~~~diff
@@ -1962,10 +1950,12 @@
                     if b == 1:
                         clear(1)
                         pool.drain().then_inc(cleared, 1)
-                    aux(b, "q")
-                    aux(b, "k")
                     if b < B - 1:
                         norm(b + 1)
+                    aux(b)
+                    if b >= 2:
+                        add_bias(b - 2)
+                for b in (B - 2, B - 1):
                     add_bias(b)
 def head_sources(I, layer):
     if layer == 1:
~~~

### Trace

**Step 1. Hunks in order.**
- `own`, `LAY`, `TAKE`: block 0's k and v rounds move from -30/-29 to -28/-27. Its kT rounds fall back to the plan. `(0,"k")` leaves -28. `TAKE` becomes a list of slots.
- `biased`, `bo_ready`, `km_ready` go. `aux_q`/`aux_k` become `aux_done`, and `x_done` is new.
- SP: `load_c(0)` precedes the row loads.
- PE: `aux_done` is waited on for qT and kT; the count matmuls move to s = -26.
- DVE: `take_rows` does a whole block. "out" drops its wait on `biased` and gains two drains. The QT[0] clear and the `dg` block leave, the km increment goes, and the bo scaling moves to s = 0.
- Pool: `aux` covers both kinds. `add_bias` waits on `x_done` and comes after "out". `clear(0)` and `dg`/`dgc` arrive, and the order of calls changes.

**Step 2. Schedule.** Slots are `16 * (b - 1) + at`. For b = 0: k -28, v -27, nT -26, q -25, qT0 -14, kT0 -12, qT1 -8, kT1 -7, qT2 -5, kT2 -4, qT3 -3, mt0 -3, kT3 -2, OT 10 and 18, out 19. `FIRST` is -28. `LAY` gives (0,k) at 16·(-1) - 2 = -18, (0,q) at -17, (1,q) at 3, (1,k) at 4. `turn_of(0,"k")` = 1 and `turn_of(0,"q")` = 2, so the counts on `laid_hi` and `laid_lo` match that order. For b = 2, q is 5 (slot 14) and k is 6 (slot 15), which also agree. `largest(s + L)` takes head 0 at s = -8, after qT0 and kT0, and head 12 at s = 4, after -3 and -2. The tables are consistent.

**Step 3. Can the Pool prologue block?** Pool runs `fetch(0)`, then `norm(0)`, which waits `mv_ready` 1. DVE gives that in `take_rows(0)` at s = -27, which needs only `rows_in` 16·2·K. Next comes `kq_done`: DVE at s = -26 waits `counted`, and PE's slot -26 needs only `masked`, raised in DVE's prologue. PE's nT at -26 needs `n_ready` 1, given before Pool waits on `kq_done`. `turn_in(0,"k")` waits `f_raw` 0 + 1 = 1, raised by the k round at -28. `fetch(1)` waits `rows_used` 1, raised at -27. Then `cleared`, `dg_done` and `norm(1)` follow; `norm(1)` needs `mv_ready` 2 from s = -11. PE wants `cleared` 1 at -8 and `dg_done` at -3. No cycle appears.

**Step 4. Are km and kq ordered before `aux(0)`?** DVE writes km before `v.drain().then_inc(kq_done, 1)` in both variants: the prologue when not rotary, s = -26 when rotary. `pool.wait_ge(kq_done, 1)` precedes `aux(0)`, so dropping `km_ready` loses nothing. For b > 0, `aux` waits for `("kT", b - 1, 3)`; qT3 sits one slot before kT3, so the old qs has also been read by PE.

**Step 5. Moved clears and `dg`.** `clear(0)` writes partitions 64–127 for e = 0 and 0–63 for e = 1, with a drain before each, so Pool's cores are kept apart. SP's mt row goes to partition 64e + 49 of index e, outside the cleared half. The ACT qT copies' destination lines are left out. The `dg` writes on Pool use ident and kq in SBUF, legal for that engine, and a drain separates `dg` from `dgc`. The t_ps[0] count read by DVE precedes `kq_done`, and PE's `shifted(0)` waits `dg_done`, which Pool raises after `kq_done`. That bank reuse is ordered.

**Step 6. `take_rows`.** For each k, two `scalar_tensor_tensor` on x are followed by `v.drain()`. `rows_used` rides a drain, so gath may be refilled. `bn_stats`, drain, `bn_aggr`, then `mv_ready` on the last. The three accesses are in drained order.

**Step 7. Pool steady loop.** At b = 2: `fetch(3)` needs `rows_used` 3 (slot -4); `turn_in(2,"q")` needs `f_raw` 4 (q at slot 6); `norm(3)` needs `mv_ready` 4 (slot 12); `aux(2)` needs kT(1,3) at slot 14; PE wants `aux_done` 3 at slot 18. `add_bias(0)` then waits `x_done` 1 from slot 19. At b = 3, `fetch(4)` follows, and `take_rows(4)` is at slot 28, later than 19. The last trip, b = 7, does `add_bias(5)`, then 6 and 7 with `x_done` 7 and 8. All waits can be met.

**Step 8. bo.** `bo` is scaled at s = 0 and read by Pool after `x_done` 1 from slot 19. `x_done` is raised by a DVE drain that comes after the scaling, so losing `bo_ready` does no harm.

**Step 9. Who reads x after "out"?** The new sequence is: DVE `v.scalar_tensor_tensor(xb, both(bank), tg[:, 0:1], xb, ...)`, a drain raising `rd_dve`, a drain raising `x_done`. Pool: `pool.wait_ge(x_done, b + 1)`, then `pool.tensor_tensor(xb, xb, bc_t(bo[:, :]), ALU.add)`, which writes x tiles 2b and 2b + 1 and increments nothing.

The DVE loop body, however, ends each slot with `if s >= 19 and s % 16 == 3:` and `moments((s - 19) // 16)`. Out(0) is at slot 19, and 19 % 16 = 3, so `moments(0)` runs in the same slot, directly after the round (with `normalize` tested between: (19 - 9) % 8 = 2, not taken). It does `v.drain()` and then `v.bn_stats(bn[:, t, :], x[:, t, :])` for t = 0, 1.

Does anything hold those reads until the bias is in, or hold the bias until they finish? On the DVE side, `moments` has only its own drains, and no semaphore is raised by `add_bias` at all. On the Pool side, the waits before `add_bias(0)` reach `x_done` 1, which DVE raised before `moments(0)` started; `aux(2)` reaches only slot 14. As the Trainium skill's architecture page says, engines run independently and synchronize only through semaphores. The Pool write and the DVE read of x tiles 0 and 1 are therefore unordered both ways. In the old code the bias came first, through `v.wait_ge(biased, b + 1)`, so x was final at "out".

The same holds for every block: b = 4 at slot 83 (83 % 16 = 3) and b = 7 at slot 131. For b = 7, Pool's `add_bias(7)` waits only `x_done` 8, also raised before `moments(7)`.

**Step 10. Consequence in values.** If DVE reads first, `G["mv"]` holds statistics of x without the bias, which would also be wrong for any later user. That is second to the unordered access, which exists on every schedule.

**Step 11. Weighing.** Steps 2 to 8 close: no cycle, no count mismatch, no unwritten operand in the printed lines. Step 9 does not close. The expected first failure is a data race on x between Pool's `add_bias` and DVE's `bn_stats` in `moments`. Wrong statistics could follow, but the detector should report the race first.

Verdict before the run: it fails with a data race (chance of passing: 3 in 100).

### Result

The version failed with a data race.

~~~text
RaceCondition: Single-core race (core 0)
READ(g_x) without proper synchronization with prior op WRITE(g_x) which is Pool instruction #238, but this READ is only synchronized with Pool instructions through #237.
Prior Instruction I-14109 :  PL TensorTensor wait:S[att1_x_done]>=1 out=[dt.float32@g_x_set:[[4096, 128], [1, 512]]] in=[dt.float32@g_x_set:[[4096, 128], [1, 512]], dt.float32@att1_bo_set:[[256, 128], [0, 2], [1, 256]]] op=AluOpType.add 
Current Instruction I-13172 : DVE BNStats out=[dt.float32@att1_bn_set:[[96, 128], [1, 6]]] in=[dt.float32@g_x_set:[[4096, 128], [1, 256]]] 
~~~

——

## What the task requires
Repeat, word for word, all the lines above.

## Answer space
~~~diff
@@ -1962,10 +1950,12 @@
                     if b == 1:
                         clear(1)
                         pool.drain().then_inc(cleared, 1)
-                    aux(b, "q")
-                    aux(b, "k")
                     if b < B - 1:
                         norm(b + 1)
+                    aux(b)
+                    if b >= 2:
+                        add_bias(b - 2)
+                for b in (B - 2, B - 1):
                     add_bias(b)
 def head_sources(I, layer):
     if layer == 1:
~~~

### Trace

**Step 1. Hunks in order.**
- `own`, `LAY`, `TAKE`: block 0's k and v rounds move from -30/-29 to -28/-27. Its kT rounds fall back to the plan. `(0,"k")` leaves -28. `TAKE` becomes a list of slots.
- `biased`, `bo_ready`, `km_ready` go. `aux_q`/`aux_k` become `aux_done`, and `x_done` is new.
- SP: `load_c(0)` precedes the row loads.
- PE: `aux_done` is waited on for qT and kT; the count matmuls move to s = -26.
- DVE: `take_rows` does a whole block. "out" drops its wait on `biased` and gains two drains. The QT[0] clear and the `dg` block leave, the km increment goes, and the bo scaling moves to s = 0.
- Pool: `aux` covers both kinds. `add_bias` waits on `x_done` and comes after "out". `clear(0)` and `dg`/`dgc` arrive, and the order of calls changes.

**Step 2. Schedule.** Slots are `16 * (b - 1) + at`. For b = 0: k -28, v -27, nT -26, q -25, qT0 -14, kT0 -12, qT1 -8, kT1 -7, qT2 -5, kT2 -4, qT3 -3, mt0 -3, kT3 -2, OT 10 and 18, out 19. `FIRST` is -28. `LAY` gives (0,k) at 16·(-1) - 2 = -18, (0,q) at -17, (1,q) at 3, (1,k) at 4. `turn_of(0,"k")` = 1 and `turn_of(0,"q")` = 2, so the counts on `laid_hi` and `laid_lo` match that order. For b = 2, q is 5 (slot 14) and k is 6 (slot 15), which also agree. `largest(s + L)` takes head 0 at s = -8, after qT0 and kT0, and head 12 at s = 4, after -3 and -2. The tables are consistent.

**Step 3. Can the Pool prologue block?** Pool runs `fetch(0)`, then `norm(0)`, which waits `mv_ready` 1. DVE gives that in `take_rows(0)` at s = -27, which needs only `rows_in` 16·2·K. Next comes `kq_done`: DVE at s = -26 waits `counted`, and PE's slot -26 needs only `masked`, raised in DVE's prologue. PE's nT at -26 needs `n_ready` 1, given before Pool waits on `kq_done`. `turn_in(0,"k")` waits `f_raw` 0 + 1 = 1, raised by the k round at -28. `fetch(1)` waits `rows_used` 1, raised at -27. Then `cleared`, `dg_done` and `norm(1)` follow; `norm(1)` needs `mv_ready` 2 from s = -11. PE wants `cleared` 1 at -8 and `dg_done` at -3. No cycle appears.

**Step 4. Are km and kq ordered before `aux(0)`?** DVE writes km before `v.drain().then_inc(kq_done, 1)` in both variants: the prologue when not rotary, s = -26 when rotary. `pool.wait_ge(kq_done, 1)` precedes `aux(0)`, so dropping `km_ready` loses nothing. For b > 0, `aux` waits for `("kT", b - 1, 3)`; qT3 sits one slot before kT3, so the old qs has also been read by PE.

**Step 5. Moved clears and `dg`.** `clear(0)` writes partitions 64–127 for e = 0 and 0–63 for e = 1, with a drain before each, so Pool's cores are kept apart. SP's mt row goes to partition 64e + 49 of index e, outside the cleared half. The ACT qT copies' destination lines are left out. The `dg` writes on Pool use ident and kq in SBUF, legal for that engine, and a drain separates `dg` from `dgc`. The t_ps[0] count read by DVE precedes `kq_done`, and PE's `shifted(0)` waits `dg_done`, which Pool raises after `kq_done`. That bank reuse is ordered.

**Step 6. `take_rows`.** For each k, two `scalar_tensor_tensor` on x are followed by `v.drain()`. `rows_used` rides a drain, so gath may be refilled. `bn_stats`, drain, `bn_aggr`, then `mv_ready` on the last. The three accesses are in drained order.

**Step 7. Pool steady loop.** At b = 2: `fetch(3)` needs `rows_used` 3 (slot -4); `turn_in(2,"q")` needs `f_raw` 4 (q at slot 6); `norm(3)` needs `mv_ready` 4 (slot 12); `aux(2)` needs kT(1,3) at slot 14; PE wants `aux_done` 3 at slot 18. `add_bias(0)` then waits `x_done` 1 from slot 19. At b = 3, `fetch(4)` follows, and `take_rows(4)` is at slot 28, later than 19. The last trip, b = 7, does `add_bias(5)`, then 6 and 7 with `x_done` 7 and 8. All waits can be met.

**Step 8. bo.** `bo` is scaled at s = 0 and read by Pool after `x_done` 1 from slot 19. `x_done` is raised by a DVE drain that comes after the scaling, so losing `bo_ready` does no harm.

**Step 9. Who reads x after "out"?** The new sequence is: DVE `v.scalar_tensor_tensor(xb, both(bank), tg[:, 0:1], xb, ...)`, a drain raising `rd_dve`, a drain raising `x_done`. Pool: `pool.wait_ge(x_done, b + 1)`, then `pool.tensor_tensor(xb, xb, bc_t(bo[:, :]), ALU.add)`, which writes x tiles 2b and 2b + 1 and increments nothing.

The DVE loop body, however, ends each slot with `if s >= 19 and s % 16 == 3:` and `moments((s - 19) // 16)`. Out(0) is at slot 19, and 19 % 16 = 3, so `moments(0)` runs in the same slot, directly after the round (with `normalize` tested between: (19 - 9) % 8 = 2, not taken). It does `v.drain()` and then `v.bn_stats(bn[:, t, :], x[:, t, :])` for t = 0, 1.

Does anything hold those reads until the bias is in, or hold the bias until they finish? On the DVE side, `moments` has only its own drains, and no semaphore is raised by `add_bias` at all. On the Pool side, the waits before `add_bias(0)` reach `x_done` 1, which DVE raised before `moments(0)` started; `aux(2)` reaches only slot 14. As the Trainium skill's architecture page says, engines run independently and synchronize only through semaphores. The Pool write and the DVE read of x tiles 0 and 1 are therefore unordered both ways. In the old code the bias came first, through `v.wait_ge(biased, b + 1)`, so x was final at "out".

The same holds for every block: b = 4 at slot 83 (83 % 16 = 3) and b = 7 at slot 131. For b = 7, Pool's `add_bias(7)` waits only `x_done` 8, also raised before `moments(7)`.

**Step 10. Consequence in values.** If DVE reads first, `G["mv"]` holds statistics of x without the bias, which would also be wrong for any later user. That is second to the unordered access, which exists on every schedule.

**Step 11. Weighing.** Steps 2 to 8 close: no cycle, no count mismatch, no unwritten operand in the printed lines. Step 9 does not close. The expected first failure is a data race on x between Pool's `add_bias` and DVE's `bn_stats` in `moments`. Wrong statistics could follow, but the detector should report the race first.

Verdict before the run: it fails with a data race (chance of passing: 3 in 100).

### Result

The version failed with a data race.

~~~text
RaceCondition: Single-core race (core 0)
READ(g_x) without proper synchronization with prior op WRITE(g_x) which is Pool instruction #238, but this READ is only synchronized with Pool instructions through #237.
Prior Instruction I-14109 :  PL TensorTensor wait:S[att1_x_done]>=1 out=[dt.float32@g_x_set:[[4096, 128], [1, 512]]] in=[dt.float32@g_x_set:[[4096, 128], [1, 512]], dt.float32@att1_bo_set:[[256, 128], [0, 2], [1, 256]]] op=AluOpType.add 
Current Instruction I-13172 : DVE BNStats out=[dt.float32@att1_bn_set:[[96, 128], [1, 6]]] in=[dt.float32@g_x_set:[[4096, 128], [1, 256]]] 
~~~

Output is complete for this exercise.